▶ Excerpts from a dataset
▽

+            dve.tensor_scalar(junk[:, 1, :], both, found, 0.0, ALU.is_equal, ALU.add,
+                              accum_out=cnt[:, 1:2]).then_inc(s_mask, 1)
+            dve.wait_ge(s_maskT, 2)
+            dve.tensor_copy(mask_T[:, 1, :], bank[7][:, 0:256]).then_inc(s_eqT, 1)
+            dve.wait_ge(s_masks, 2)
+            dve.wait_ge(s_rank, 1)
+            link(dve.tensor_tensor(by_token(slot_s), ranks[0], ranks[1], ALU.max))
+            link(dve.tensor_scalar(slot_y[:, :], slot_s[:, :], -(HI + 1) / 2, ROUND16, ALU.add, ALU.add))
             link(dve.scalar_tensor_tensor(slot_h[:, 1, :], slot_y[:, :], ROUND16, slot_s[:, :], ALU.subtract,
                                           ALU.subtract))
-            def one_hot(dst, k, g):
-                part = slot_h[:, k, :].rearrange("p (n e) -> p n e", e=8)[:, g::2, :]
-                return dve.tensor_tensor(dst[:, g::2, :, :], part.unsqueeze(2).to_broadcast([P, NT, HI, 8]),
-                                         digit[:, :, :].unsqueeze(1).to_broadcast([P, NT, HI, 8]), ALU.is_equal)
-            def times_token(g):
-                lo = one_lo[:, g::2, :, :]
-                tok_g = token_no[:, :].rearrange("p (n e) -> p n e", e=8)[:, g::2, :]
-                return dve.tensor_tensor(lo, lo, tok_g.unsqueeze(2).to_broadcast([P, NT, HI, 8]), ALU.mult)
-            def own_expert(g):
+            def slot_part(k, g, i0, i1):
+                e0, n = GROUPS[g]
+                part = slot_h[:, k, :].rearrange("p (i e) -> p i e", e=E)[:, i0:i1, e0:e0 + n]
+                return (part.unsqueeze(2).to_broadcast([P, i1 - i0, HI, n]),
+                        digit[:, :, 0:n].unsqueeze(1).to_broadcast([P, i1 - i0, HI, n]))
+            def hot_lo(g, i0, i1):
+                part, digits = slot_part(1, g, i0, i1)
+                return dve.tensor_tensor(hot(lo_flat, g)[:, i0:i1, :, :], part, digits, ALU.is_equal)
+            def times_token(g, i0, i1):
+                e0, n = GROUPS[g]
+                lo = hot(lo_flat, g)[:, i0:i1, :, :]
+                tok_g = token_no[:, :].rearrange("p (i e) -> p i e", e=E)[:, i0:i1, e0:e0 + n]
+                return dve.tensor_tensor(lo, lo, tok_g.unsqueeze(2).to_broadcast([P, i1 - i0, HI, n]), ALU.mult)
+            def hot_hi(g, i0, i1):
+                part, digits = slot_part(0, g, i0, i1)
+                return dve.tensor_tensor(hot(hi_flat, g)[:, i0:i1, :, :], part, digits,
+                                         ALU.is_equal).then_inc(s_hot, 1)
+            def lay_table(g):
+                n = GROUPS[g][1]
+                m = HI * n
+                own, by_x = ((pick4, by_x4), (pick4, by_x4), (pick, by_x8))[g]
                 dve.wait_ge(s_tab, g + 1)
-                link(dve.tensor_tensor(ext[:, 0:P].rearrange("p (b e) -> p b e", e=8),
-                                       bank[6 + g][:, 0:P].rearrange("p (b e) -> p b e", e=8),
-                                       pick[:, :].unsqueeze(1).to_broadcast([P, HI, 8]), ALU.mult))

△

Which lines should be output? Exactly those from the first line of the data through the line containing "ranks[0], ranks[1], ALU.max))", inclusive.

+            dve.tensor_scalar(junk[:, 1, :], both, found, 0.0, ALU.is_equal, ALU.add,
+                              accum_out=cnt[:, 1:2]).then_inc(s_mask, 1)
+            dve.wait_ge(s_maskT, 2)
+            dve.tensor_copy(mask_T[:, 1, :], bank[7][:, 0:256]).then_inc(s_eqT, 1)
+            dve.wait_ge(s_masks, 2)
+            dve.wait_ge(s_rank, 1)
+            link(dve.tensor_tensor(by_token(slot_s), ranks[0], ranks[1], ALU.max))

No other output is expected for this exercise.